La Turquie a fait des percées significatives, notamment dans le domaine de la sécurité nationale, après la tentative de trahison de renverser le gouvernement le 15 juillet. En infiltrant les institutions stratégiques de l’État, les membres de FETO avaient saboté de nombreuses activités cruciales, notamment en ce qui concerne la répression du terrorisme. Après la tentative de coup d’État, identifier les membres des organisations et les éliminer de tous les secteurs, et en particulier de l’administration publique, est devenu une question de sécurité nationale. Décrire cet effort comme autoritaire ne peut être interprété autrement que par le fait que les personnes qui font de telles revendications ont un intérêt à ce que ces personnes restent à ces postes.

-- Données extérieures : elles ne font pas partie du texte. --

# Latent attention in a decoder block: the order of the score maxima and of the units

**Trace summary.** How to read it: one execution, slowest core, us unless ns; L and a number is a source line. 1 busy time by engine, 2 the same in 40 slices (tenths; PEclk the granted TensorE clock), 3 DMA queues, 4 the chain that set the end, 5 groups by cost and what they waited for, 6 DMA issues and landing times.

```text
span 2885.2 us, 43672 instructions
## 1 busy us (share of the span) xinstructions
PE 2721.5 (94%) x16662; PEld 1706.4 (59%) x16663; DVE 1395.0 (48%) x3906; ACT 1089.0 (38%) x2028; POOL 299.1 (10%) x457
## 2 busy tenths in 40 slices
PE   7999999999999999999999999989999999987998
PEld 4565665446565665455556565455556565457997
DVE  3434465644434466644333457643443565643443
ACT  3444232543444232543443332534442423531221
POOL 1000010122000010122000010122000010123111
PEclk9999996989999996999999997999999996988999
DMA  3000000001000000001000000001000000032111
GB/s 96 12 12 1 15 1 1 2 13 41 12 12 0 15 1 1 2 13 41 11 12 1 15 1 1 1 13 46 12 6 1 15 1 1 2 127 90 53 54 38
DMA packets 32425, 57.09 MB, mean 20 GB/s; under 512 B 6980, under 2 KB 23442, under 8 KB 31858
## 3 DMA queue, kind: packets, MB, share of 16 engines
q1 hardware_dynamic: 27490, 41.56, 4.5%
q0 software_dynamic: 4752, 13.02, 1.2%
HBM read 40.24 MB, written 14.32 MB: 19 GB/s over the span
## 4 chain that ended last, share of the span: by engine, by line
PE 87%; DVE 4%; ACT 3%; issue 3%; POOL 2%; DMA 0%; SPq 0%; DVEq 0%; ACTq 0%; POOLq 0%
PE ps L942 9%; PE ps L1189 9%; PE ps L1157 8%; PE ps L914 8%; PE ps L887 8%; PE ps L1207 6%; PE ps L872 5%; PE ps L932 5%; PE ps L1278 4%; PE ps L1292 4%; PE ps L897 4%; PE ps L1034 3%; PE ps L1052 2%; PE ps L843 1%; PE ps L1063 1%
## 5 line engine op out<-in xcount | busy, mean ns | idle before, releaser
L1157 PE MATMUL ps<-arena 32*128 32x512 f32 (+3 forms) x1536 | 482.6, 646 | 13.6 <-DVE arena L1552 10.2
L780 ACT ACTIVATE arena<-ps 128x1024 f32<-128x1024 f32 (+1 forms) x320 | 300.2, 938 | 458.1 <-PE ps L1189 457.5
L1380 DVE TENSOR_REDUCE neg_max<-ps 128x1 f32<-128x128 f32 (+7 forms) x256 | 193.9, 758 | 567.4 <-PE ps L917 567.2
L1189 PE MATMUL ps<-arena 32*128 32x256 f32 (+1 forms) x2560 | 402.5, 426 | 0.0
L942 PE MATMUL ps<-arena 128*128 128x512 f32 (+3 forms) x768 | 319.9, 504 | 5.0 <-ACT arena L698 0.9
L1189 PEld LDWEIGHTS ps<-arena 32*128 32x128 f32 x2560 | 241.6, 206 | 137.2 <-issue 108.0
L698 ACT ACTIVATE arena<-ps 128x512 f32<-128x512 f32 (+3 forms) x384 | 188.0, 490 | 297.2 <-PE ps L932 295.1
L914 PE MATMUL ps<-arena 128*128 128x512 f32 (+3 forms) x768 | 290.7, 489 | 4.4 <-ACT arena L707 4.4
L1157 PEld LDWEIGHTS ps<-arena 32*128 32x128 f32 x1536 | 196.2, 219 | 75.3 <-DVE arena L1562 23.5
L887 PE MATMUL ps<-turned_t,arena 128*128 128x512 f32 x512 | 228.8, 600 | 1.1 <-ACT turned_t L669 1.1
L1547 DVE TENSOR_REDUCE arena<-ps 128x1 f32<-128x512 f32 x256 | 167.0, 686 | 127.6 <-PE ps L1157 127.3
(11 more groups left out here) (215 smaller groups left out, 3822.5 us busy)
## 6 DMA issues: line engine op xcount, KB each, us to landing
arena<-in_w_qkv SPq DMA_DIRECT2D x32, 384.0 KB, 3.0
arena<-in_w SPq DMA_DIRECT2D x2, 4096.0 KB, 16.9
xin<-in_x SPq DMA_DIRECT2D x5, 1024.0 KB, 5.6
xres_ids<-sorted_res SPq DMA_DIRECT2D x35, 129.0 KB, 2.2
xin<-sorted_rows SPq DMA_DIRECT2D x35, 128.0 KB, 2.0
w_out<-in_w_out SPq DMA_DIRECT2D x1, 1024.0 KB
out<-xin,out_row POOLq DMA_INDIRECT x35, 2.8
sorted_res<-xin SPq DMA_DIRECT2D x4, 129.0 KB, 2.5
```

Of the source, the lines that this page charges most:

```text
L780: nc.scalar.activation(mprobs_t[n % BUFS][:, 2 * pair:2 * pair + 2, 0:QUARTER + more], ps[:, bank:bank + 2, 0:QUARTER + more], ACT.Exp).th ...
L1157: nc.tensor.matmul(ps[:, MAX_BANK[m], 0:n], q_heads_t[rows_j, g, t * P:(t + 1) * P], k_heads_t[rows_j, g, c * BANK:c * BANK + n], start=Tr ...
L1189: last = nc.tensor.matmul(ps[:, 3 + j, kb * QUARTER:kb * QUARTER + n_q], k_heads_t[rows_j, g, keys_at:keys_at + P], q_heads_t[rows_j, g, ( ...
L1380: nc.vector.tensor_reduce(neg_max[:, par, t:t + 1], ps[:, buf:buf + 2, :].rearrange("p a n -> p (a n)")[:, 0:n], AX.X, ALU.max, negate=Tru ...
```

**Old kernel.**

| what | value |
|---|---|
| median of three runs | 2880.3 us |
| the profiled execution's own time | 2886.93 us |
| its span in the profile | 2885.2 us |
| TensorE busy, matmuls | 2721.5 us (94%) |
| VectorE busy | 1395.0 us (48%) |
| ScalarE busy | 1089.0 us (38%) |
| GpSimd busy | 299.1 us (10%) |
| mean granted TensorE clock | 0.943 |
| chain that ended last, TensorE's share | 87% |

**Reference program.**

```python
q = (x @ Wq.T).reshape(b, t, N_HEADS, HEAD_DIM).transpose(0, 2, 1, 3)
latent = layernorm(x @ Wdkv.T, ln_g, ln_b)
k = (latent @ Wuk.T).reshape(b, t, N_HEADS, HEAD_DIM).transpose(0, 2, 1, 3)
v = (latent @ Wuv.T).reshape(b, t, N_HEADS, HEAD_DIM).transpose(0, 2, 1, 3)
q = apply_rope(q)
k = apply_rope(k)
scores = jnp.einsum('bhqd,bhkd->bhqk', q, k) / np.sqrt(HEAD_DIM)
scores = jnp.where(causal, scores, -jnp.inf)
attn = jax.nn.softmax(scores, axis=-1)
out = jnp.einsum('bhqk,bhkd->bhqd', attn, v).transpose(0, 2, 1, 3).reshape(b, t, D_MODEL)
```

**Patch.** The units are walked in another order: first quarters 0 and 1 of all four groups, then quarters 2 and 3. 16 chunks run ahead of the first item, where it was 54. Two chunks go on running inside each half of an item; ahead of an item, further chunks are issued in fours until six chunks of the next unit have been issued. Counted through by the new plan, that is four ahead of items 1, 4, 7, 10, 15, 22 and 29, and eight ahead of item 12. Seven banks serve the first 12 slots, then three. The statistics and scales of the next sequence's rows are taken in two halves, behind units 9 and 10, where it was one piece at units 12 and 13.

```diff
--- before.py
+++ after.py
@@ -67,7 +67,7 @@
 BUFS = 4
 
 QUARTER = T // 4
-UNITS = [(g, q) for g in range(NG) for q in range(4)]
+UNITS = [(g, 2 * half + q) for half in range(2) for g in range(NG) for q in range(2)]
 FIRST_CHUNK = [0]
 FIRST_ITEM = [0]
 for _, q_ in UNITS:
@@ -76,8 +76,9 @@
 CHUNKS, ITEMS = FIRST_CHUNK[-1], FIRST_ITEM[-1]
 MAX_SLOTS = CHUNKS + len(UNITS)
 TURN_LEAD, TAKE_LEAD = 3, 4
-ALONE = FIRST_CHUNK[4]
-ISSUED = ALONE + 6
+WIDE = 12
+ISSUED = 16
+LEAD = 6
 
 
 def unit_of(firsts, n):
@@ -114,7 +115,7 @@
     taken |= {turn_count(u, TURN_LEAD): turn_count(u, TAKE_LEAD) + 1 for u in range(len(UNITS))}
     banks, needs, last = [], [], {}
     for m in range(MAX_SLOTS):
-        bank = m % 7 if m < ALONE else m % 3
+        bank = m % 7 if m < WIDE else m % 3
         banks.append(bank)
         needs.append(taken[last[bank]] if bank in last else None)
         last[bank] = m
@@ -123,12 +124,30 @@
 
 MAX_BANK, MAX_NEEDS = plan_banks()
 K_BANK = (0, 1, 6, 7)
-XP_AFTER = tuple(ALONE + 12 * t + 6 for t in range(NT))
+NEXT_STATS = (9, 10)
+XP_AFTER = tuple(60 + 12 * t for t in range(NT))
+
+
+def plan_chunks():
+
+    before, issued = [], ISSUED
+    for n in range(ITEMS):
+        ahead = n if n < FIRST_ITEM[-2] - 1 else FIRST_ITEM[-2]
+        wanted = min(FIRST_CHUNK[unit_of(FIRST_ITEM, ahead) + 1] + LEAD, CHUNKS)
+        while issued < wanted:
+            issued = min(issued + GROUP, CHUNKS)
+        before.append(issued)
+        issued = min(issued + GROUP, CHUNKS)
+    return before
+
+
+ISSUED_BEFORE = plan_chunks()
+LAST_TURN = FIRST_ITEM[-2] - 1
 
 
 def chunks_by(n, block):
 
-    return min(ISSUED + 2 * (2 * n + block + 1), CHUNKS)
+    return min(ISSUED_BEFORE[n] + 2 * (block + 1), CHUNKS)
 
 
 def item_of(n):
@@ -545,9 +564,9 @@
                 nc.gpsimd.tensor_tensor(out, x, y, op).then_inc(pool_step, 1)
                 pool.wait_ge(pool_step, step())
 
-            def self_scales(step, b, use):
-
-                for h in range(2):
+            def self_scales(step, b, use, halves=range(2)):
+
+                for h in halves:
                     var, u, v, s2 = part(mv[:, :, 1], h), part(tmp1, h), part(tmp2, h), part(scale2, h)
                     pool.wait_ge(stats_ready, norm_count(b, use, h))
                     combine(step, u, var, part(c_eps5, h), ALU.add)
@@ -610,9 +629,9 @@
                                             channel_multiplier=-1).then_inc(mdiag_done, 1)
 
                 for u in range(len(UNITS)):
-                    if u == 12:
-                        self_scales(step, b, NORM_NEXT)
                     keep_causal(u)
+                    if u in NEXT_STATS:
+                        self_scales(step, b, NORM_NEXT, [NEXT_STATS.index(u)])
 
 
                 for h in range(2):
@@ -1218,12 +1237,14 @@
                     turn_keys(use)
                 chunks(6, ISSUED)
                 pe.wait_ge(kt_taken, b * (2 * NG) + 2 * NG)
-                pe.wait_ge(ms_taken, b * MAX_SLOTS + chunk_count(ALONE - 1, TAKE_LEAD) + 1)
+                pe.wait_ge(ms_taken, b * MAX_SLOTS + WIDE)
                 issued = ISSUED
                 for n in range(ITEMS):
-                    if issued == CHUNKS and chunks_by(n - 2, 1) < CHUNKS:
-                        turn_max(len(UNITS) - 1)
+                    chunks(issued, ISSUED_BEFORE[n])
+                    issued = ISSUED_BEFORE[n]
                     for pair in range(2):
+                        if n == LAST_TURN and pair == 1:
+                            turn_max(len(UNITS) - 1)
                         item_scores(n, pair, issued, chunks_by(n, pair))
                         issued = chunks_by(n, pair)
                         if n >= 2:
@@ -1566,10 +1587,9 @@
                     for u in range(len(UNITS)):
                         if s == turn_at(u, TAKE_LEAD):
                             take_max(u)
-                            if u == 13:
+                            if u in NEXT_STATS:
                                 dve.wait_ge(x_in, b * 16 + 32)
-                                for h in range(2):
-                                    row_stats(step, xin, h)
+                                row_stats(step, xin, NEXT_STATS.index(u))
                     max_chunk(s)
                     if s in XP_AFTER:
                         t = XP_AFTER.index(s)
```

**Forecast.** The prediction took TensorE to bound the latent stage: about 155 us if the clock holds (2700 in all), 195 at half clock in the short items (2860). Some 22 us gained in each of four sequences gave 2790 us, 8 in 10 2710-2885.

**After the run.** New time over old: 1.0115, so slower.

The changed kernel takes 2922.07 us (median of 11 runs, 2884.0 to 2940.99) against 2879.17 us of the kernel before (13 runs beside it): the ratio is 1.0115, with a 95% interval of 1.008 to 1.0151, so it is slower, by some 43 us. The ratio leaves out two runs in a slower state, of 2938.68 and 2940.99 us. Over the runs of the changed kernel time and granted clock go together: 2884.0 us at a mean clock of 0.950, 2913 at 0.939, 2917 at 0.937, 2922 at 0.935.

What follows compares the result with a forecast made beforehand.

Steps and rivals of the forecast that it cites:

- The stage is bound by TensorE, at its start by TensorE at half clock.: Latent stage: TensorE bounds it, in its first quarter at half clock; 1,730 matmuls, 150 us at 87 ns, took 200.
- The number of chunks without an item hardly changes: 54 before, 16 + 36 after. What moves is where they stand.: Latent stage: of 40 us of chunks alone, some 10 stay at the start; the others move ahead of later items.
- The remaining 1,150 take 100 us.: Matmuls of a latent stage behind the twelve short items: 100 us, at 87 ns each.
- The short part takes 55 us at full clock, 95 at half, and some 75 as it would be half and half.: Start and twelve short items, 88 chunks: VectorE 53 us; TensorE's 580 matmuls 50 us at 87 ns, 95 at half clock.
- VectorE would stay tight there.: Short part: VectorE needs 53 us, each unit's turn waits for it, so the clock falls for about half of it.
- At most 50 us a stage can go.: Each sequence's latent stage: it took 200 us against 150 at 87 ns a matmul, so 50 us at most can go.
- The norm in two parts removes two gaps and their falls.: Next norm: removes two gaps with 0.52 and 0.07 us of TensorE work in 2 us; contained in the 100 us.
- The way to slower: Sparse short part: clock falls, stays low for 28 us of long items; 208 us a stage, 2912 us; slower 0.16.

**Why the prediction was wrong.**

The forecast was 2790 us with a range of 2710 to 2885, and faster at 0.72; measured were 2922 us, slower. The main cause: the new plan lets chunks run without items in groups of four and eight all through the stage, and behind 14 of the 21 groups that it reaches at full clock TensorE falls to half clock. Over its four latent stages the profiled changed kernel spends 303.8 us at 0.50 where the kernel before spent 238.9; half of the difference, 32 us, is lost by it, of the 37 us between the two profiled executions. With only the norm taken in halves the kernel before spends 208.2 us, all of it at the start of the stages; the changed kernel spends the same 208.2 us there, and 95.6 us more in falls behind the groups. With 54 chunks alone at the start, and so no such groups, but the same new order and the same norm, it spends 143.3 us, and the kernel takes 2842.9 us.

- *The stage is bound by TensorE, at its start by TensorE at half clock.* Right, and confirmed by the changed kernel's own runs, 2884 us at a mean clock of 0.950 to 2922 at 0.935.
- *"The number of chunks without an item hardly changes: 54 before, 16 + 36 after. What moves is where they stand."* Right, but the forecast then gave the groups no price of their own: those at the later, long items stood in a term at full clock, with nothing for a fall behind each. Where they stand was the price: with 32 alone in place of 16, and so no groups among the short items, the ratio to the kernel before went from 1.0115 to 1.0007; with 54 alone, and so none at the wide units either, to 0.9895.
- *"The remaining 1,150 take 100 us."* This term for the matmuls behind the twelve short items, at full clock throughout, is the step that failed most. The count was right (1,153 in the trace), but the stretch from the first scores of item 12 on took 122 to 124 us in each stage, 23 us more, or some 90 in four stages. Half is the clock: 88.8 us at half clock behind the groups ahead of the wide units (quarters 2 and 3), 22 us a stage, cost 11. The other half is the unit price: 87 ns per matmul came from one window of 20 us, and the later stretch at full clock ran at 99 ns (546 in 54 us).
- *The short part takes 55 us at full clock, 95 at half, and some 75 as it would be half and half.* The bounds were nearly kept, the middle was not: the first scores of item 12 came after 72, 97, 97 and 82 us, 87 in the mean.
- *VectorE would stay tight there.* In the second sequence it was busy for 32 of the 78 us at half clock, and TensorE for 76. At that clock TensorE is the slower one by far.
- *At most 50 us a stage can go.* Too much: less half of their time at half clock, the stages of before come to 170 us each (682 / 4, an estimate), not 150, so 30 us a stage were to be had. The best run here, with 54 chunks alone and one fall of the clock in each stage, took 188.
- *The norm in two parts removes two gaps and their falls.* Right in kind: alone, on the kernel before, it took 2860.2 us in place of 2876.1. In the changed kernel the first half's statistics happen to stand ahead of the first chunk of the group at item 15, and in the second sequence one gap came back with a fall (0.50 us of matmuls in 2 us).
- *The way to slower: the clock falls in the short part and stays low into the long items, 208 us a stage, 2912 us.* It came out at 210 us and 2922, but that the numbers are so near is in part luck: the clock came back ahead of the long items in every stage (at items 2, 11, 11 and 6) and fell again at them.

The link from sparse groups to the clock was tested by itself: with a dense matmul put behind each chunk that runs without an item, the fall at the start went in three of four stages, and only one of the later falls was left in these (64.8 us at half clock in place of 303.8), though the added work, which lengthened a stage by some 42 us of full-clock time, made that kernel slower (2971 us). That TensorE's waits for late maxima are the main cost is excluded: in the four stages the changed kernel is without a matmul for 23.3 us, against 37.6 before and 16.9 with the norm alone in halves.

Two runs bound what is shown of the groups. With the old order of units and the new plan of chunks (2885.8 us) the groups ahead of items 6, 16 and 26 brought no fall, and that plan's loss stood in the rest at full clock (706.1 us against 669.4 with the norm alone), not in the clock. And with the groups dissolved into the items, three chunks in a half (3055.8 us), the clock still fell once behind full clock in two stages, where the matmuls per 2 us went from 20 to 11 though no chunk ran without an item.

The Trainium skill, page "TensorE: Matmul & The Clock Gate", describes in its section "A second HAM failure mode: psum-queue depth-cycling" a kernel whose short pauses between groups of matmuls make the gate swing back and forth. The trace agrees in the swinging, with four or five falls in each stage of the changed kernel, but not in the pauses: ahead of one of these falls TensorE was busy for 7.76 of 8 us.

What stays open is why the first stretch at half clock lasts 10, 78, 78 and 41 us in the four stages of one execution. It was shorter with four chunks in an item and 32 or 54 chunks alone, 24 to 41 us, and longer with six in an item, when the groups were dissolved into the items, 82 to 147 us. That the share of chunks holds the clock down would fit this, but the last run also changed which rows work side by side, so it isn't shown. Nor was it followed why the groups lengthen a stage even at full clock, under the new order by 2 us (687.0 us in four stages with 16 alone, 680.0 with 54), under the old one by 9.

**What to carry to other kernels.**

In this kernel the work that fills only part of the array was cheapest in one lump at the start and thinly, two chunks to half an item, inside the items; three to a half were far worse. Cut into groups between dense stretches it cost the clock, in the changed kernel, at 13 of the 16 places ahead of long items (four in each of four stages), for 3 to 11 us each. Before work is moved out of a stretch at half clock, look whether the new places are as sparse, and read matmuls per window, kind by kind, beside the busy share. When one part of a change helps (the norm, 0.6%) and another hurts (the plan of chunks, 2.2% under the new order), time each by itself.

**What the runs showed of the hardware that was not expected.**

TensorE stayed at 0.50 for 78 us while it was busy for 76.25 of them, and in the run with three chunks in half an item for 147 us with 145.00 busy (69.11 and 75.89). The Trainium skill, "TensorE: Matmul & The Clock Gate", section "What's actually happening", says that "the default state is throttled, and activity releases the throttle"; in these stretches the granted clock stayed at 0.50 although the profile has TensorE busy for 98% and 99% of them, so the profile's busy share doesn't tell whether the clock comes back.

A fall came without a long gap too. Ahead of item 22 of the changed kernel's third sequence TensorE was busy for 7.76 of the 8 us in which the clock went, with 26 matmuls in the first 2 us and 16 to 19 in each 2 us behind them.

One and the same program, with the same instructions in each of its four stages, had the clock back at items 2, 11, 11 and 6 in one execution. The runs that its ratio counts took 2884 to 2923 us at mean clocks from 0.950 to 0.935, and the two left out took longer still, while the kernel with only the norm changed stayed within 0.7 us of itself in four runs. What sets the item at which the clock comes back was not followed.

Nous avons demandé à la Suède et à la Finlande de prendre des mesures spécifiques, non seulement vis-à-vis de FETO, mais aussi du PKK et de la branche syrienne des YPG. En fin de compte, nos interlocuteurs ont accepté des demandes raisonnables et cela a été consigné dans le mémorandum trilatéral.
Le fait que la répression de FETO soit incluse dans un tel document est, bien sûr, le reflet du succès diplomatique de la Turquie. Donc, sur cette base, nous avons approuvé l’invitation de ces deux pays au sommet de Madrid. Désormais, l’intronisation de la Suède et de la Finlande à l’OTAN dépend de leur capacité à remplir les conditions énoncées dans le mémorandum tripartite.